Cette recherche d’équilibre fait appel à des programmes ambitieux d’investissements pour doter les régions des infrastructures, équipements et services publics nécessaires à rehausser l’attractivité et la compétitivité des territoires régionaux et ainsi répondre aux besoins et attentes des entreprises, des travailleurs et des familles vivant dans ces territoires, ou provenant des grands centres, susceptibles de faire le choix de s’y établir.

L’enjeu c’est de rééquilibrer la répartition des activités et le dynamisme territorial, Autrement dit, avoir des politiques territoriales qui favorisent une prospérité irriguant l’ensemble des régions plutôt que de concentrer celle-ci sur deux pôles métropolitains qui vampirisent et assèchent le reste du territoire. Et, comme on l’a vu plus haut, les évolutions en cours permettent plus que jamais d’entretenir, avec réalisme, de telles ambitions.

« La ruralité moderne -et les petites villes- est une contribution à un nouveau modèle de vivre ensemble qui promeut une action continue en faveur de deux courants amorcés qu’il faut développer : la réhumanisation des villes et la revitalisation des campagnes. » Edgar Morin

10. Favoriser un modèle polycentrique : les MRC, pivots du développement régional durable

Prenant en compte les révolutions technologique, numérique, économique et écologique en cours, qui « autorisent » désormais l’installation d’entreprises, de travailleurs salariés et indépendants et de familles hors des grands centres urbains, les théories actuelles d'aménagement du territoire préconisent des approches qui tendent à plus d’égalité des chances et de justice sociale par l'équilibre entre métropoles et territoires, entre centre et périphérie. Dans cette optique, les pôles secondaires en région recevront une attention particulière.

Un objectif fort de la vision gouvernementale serait de faire des MRC, redéfinies et consolidées, des bassins de vie et d'emploi dynamiques, lieux attractifs et viables pour les entreprises, les travailleurs et les familles, dans toutes les régions du Québec.

En plus de contribuer à la lutte aux disparités régionales par un meilleur équilibre dans la répartition spatiale de la population et de la capacité productive, le scénario d’un développement territorial polycentrique servirait les objectifs du développement durable. La consolidation et la promotion d’un réseau de villes moyennes en régions complété par un maillage de petites villes et de villages dotées adéquatement des infrastructures de mobilité et des services publics modernes, en est la clé.

Le caractère durable de ce modèle de développement régional suppose un niveau élevé d’autonomie économique (emplois) et social (services) des villes en régions (villes régionales, villes de centralité, chefs-lieux de MRC) pour limiter la dépendance aux grands centres et les mouvements pendulaires quotidiens sur de grandes distances entre lieux de vie, lieux de travail et lieux de services. Rapprocher les lieux de travail des lieux de vie devient un impératif de la lutte contre les gaz à effet de serre.
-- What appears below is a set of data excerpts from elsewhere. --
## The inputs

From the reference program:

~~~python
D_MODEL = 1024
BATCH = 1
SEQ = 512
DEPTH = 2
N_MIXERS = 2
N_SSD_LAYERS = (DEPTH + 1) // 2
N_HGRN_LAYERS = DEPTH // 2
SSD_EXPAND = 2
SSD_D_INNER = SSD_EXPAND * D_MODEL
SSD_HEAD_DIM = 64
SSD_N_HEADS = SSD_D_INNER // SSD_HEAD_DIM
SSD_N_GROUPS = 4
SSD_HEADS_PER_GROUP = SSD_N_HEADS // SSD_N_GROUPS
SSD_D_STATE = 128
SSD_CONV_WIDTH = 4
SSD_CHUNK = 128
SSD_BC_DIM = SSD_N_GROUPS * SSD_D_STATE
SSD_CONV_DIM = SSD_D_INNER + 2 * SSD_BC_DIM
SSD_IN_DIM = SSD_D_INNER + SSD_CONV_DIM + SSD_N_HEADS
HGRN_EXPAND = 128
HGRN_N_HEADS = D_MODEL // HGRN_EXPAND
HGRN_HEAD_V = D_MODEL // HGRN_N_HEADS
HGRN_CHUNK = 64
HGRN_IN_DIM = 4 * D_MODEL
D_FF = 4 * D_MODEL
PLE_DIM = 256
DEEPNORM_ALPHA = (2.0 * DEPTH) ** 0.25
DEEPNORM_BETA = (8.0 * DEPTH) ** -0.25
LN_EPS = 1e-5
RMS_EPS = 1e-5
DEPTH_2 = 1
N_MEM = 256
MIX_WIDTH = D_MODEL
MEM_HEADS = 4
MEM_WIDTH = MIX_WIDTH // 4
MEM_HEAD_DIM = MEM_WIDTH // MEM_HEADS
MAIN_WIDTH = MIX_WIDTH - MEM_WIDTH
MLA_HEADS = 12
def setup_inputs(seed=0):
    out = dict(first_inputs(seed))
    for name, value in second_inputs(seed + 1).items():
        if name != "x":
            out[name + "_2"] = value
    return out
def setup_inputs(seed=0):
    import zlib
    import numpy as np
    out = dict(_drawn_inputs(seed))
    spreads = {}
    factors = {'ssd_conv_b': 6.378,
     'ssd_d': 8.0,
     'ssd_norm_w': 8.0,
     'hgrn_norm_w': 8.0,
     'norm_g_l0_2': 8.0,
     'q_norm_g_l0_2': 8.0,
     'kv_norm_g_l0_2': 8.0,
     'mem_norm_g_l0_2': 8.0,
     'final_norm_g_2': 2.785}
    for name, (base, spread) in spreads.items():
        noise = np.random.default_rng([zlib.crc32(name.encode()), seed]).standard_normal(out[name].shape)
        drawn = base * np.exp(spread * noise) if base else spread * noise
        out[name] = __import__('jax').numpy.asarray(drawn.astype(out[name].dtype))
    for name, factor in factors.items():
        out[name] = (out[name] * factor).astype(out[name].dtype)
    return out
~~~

Dans une décision audacieuse du gouvernement, une véritable décentralisation des pouvoirs serait entreprise, confiant aux MRC les compétences, les pouvoirs et les ressources à la hauteur de leur mandat pour en faire les maîtres-d’œuvre de l'aménagement et du développement territorial (certaines MRC pourraient être agrandies ou regroupées pour assurer les masses critiques nécessaires).

 

Cette responsabilité serait exercée de façon partagée et complémentaires entre les MRC et les municipalités locales, en fonction des compétences et pouvoirs de chacune.
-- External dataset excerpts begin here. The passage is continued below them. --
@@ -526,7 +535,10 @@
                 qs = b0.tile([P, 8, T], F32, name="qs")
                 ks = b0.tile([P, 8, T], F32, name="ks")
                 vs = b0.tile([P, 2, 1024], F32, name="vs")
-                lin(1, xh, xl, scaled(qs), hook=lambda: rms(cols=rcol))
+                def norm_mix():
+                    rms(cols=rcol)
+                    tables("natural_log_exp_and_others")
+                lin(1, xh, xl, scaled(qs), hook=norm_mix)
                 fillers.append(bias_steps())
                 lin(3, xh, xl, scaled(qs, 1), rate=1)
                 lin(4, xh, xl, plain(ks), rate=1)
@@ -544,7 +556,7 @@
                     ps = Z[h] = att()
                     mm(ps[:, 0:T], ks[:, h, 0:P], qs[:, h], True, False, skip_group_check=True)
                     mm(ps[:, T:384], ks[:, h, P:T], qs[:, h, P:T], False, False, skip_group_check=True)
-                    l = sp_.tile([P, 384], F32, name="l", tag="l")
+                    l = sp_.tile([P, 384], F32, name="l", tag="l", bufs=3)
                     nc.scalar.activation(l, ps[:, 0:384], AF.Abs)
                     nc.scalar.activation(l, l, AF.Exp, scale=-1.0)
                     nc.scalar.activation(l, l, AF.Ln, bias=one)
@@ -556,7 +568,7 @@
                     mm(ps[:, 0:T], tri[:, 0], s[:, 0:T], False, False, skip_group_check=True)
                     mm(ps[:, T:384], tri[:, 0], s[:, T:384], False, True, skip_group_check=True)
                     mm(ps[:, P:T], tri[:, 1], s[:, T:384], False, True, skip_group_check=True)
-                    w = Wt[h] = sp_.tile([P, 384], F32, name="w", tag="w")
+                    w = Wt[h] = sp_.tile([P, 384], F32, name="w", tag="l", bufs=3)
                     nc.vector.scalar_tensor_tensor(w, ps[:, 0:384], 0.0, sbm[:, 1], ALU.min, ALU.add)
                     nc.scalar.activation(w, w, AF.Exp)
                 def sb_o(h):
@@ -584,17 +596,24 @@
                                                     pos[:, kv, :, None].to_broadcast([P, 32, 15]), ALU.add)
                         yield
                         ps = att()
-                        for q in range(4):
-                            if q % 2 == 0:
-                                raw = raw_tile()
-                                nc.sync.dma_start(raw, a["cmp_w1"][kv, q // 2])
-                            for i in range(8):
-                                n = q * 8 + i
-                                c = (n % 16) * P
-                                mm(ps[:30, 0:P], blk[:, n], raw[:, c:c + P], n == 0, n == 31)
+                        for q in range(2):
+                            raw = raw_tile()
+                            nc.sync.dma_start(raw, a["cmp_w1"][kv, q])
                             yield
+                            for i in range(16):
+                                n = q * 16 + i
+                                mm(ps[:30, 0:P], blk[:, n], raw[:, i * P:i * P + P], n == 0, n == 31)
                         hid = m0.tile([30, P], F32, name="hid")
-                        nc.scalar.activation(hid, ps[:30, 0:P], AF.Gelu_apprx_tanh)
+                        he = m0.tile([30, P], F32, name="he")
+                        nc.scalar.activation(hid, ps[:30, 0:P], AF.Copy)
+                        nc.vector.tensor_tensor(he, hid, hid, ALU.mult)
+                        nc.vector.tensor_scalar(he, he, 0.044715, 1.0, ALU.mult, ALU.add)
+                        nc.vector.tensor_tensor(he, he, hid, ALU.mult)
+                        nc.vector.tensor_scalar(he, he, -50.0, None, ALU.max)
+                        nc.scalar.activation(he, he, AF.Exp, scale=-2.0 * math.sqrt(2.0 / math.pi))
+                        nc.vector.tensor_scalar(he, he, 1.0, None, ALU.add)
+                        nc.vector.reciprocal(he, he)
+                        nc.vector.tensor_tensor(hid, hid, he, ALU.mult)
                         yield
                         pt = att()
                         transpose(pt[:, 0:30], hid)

Plusieurs enjeux du développement territorial outrepassent les frontières des MRC et à ce titre font appel à une instance régionale ayant une mission de dialogue, de planification et de concertation avec les MRC constituantes. Il est ici question d’une structure qui, tout en étant en lien avec le gouvernement et les MRC (interface), dispose de compétences et de moyens autonomes pour accomplir des mandats non seulement d’ordre économique, mais aussi social, culturel, éducatif et environnemental en complément des missions des MRC dans une vision régionale intégrée du développement. La mission et le mode de fonctionnement de cette structure seraient en conformité avec une Politique nationale de développement territorial (PNDT) précisant les objectifs et les grandes orientations de développement.

Une gouvernance de proximité repose sur une architecture à trois niveaux : 1. les municipalités locales, 2. les MRC et les agglomérations urbaines, 3. les régions. L’attribution des compétences pour chacun des paliers se fait selon le principe de subsidiarité, c’est-à-dire des responsabilités dévolues à l’instance territoriale la plus apte à les assumer. Chaque palier doit disposer d’une pleine autonomie administrative et financière, ce qui signifie l’absence d’un droit de tutelle d’un palier sur un autre, et les ressources financières adéquates pour un accomplissement des responsabilités dans les meilleures conditions. Sur ce dernier point, le transfert de responsabilités ne doit pas accroître la charge de la fiscalité locale pour le citoyen.

La Politique nationale d’aménagement territorial, vivement réclamé par l’Alliance Ariane et d’autres organismes, est un ensemble de décisions, de règlements et de méthodes qui se mettent au service d’une vision gouvernementale d’occupation et de vitalité des territoires pour assurer l’intégration et la complémentarité des actions à incidences territoriale.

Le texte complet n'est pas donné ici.